I'd like to get everyone else's opinion/experiences with articles from
so called 'peer reviewed' journals like IEEE and the rest. I've spent
the past 8 weeks or so working on a project as a research monkey at my
uni and spent the first few weeks pouring over journals etc. When it
actually came time for implementation though I discovered a huge array
of problems that had not been mentioned in the articles (and were
presumably ignored as acceptable sources of error). When I contacted
the authors requesting to see their software so I could determine if
they had solutions to the problems I was either ignored or blown off
with excuses like "we currently don't have the resources to make that
available". In my opinion this brings all of their results into
question when outsiders don't know exactly what sources of error they
deemed acceptable. If some academics aren't bothering to release their
software and their results are questionable then what purpose do they
serve other than to fill pages in journals?

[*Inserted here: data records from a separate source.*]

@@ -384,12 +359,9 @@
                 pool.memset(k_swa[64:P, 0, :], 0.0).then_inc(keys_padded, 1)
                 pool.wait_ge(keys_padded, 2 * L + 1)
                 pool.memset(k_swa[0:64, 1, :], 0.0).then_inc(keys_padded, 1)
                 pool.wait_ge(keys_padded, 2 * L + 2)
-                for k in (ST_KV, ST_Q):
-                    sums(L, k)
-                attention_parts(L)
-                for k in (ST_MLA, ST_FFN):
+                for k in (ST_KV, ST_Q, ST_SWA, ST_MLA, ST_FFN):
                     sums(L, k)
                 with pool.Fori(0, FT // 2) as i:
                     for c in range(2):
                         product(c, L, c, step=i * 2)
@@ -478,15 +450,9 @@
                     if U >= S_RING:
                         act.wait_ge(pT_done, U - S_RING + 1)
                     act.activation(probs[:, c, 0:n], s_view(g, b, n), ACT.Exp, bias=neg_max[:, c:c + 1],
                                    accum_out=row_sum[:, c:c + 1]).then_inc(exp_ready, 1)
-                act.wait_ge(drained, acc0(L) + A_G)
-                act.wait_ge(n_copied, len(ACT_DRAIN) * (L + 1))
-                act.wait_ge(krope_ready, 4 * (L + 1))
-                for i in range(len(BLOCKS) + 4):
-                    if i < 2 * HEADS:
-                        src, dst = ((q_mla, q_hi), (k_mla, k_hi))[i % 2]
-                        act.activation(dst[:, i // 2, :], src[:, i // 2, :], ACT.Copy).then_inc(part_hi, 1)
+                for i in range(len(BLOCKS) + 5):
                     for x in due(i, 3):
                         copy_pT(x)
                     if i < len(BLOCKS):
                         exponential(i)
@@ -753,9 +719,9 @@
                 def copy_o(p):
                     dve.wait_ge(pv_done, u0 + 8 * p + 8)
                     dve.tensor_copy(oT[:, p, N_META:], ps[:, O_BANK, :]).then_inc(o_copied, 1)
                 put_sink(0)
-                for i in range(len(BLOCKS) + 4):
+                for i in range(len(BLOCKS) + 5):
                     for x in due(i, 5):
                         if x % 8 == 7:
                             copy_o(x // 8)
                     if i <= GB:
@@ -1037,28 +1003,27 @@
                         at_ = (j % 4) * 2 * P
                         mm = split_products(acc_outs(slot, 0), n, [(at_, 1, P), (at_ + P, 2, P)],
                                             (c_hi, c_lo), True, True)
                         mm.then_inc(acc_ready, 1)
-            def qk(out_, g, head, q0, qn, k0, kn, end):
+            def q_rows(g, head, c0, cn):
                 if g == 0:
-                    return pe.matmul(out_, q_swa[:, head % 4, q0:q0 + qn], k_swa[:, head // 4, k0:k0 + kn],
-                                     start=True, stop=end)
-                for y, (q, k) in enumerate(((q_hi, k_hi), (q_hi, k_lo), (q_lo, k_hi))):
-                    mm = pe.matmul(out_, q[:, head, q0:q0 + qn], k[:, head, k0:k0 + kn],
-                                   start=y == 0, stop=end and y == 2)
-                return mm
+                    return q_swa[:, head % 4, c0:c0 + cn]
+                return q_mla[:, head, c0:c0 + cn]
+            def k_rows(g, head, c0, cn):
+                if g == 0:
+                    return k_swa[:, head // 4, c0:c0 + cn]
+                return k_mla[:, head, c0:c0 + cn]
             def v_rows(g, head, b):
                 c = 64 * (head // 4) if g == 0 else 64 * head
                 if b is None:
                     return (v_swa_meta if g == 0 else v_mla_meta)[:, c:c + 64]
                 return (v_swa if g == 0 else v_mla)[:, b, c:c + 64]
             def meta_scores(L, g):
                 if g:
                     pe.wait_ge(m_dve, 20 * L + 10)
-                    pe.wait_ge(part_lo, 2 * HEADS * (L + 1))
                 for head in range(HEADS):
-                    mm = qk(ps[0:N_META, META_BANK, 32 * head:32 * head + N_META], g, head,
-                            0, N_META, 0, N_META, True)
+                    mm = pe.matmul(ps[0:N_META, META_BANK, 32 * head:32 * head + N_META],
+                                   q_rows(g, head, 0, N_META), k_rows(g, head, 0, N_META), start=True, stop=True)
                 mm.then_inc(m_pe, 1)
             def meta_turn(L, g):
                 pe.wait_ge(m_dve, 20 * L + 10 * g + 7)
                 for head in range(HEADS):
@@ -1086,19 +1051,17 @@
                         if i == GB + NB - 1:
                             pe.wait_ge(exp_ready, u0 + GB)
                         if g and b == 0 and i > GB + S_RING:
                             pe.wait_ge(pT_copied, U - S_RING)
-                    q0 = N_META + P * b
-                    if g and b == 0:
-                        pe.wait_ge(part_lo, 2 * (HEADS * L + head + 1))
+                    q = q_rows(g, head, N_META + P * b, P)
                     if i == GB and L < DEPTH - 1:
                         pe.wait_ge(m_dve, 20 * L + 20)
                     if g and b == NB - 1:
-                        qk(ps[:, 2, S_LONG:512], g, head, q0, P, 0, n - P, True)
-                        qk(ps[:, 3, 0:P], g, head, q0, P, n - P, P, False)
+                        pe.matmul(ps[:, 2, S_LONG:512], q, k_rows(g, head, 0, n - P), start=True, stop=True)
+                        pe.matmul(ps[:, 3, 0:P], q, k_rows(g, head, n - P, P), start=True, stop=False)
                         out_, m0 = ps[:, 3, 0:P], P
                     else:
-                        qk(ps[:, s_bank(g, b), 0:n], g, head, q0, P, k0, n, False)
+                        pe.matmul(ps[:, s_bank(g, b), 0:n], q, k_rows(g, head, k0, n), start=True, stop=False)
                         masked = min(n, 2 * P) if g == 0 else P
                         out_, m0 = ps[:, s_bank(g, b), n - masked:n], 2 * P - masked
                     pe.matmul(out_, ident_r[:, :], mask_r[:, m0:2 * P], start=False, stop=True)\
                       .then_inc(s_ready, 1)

So my question basically boils down to, how much reviewing actually
goes on? i.e Do they run the software? Do they examine code or
formulae? Or is it just a case of 'well it looks right'?
> Believe me, i had a hard time convincing my thesis advisor of the
> importance of being a speaker on Blackhat...
> Anyway, cryptography and cryptanalysis (offensive or not) is certainly
> dominated by academia, and I don't see that changing on the future.